NASA and the United States Navy had worked well together during the earlier Mercury and Gemini space programmes and had perfected many of the techniques needed to recover spacecraft landing at sea. For each of the moon shot missions, the US Navy provided a vast armada of vessels. Not only were ships positioned in the Primary Recovery Area (usually the Pacific Ocean), but a Secondary Atlantic Recovery Ship and support ships were deployed should some unforeseen incident lead to a landing in that area instead. During the Apollo missions launch, the US Navy also had, on standby off Cape Canaveral, a launch abort ship, as well as numerous maritime search and rescue aircraft.
For each recovery there were no fewer than five Sea King helicopters in the air. These were called: ‘Recovery’, the Primary helicopter for crew recovery; ‘Swim’, backup for the primary helicopter; ‘ELS’, for recovery of the main parachutes; ‘Apex’ for recovery of the drogue chute and apex cover; and finally ‘Photo’ to take photographs of the event.
Each recovery involved US Navy swimmers attaching a sea anchor, followed by a floating collar, to the Command Module.

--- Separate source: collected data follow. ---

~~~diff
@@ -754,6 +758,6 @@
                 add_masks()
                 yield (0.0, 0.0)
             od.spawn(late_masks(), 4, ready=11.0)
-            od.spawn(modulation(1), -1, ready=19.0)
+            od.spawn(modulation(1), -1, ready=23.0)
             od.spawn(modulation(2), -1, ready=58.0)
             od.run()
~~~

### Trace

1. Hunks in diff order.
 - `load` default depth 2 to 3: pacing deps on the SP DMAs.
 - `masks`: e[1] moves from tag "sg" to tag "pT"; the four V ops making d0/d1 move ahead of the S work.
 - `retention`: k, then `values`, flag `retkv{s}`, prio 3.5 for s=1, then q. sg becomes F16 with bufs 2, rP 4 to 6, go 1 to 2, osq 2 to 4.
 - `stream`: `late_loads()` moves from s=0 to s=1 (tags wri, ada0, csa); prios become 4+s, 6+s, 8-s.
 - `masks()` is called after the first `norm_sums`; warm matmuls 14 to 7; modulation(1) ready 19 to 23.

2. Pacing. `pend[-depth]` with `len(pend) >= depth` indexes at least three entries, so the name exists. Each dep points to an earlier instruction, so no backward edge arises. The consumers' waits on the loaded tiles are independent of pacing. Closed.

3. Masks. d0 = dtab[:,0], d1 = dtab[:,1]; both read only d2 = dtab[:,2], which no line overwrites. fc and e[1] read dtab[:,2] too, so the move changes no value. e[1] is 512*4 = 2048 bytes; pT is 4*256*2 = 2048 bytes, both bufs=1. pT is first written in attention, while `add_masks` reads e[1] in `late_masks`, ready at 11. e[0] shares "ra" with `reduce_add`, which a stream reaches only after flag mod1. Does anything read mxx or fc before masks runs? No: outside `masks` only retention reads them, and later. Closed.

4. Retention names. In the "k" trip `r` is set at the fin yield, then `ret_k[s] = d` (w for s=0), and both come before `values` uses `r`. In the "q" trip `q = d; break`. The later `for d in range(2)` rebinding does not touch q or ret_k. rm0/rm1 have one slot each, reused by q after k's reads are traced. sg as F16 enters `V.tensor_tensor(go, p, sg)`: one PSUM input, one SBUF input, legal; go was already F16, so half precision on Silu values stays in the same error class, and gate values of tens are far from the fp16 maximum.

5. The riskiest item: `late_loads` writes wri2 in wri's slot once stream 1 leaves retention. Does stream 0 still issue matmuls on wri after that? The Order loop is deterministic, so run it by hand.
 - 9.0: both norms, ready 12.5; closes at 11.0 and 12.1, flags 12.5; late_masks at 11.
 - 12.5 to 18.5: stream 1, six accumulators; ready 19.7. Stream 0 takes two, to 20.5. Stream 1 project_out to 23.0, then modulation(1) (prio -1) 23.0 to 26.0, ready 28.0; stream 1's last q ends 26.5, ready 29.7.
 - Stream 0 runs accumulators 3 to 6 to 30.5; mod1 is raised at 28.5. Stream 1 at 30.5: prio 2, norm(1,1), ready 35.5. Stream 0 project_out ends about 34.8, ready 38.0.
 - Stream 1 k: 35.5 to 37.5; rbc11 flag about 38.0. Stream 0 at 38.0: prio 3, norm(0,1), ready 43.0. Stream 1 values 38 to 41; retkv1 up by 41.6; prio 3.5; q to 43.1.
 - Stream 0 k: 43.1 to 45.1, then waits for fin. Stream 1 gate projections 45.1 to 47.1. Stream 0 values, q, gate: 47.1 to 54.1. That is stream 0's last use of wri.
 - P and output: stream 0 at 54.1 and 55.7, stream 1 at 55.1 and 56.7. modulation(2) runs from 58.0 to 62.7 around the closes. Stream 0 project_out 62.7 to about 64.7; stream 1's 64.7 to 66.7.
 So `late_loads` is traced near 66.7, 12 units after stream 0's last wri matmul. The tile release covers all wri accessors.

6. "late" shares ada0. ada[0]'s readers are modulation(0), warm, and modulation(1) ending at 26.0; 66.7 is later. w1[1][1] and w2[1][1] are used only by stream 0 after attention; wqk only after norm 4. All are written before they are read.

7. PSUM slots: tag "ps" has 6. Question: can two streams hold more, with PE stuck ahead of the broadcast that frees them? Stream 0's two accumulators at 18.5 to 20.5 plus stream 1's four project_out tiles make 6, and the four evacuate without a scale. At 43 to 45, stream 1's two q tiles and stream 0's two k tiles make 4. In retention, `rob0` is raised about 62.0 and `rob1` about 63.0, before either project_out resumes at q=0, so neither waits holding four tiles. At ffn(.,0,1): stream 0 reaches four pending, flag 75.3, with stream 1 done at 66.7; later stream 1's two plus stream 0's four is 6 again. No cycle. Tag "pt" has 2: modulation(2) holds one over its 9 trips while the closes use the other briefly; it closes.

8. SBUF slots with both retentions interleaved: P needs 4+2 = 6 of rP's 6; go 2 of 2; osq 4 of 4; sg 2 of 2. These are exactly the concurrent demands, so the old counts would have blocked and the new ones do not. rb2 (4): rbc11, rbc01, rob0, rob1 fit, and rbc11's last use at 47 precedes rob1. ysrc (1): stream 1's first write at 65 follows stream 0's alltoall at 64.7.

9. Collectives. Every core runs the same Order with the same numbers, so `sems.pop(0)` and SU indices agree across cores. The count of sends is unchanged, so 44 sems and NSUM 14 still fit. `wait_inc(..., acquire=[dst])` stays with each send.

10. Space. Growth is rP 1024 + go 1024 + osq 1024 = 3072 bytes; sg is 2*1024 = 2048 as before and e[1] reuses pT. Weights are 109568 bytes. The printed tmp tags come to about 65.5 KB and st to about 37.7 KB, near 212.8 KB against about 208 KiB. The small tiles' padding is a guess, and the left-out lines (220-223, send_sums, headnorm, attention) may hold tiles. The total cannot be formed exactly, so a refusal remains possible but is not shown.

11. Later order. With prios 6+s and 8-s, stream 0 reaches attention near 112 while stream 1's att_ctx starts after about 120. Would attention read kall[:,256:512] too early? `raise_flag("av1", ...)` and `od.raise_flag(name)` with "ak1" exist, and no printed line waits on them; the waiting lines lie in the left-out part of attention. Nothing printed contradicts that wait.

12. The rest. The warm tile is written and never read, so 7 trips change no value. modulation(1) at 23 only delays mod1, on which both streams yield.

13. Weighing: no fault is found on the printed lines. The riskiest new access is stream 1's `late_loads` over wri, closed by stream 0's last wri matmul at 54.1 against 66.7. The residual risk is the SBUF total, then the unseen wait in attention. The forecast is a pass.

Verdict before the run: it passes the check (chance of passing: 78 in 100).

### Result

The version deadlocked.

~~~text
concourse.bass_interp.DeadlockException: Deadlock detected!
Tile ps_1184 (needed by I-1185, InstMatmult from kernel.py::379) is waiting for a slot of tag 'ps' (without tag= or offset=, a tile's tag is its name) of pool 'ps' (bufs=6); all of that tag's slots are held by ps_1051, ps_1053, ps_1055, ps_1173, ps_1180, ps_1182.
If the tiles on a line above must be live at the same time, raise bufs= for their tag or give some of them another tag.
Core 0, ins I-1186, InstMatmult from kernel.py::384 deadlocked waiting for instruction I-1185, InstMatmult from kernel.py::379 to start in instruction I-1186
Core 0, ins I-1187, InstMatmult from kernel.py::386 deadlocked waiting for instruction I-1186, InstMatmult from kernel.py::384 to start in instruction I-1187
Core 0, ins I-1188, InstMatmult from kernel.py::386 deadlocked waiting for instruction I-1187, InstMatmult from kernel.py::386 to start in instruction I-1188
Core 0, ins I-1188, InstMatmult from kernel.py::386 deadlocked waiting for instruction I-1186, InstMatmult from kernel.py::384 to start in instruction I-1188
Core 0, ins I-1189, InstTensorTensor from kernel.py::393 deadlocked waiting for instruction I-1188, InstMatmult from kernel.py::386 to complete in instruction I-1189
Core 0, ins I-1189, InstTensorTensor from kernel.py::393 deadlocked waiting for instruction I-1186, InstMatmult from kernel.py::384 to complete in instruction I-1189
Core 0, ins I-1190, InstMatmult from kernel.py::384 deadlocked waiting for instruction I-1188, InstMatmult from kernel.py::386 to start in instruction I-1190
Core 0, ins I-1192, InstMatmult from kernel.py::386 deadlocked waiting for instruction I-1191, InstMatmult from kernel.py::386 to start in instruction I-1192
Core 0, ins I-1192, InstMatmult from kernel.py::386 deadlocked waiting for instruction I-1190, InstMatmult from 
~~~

Then a recovery raft would be attached, and only then would the process of helping the astronauts out of the spacecraft begin. The astronauts were lifted into the ‘Recovery’ helicopter one at a time until all three were safely out of the Command Module, and they were then ferried to the waiting Primary Recovery Ship.
This story is from the December 2019 edition of Ships Monthly.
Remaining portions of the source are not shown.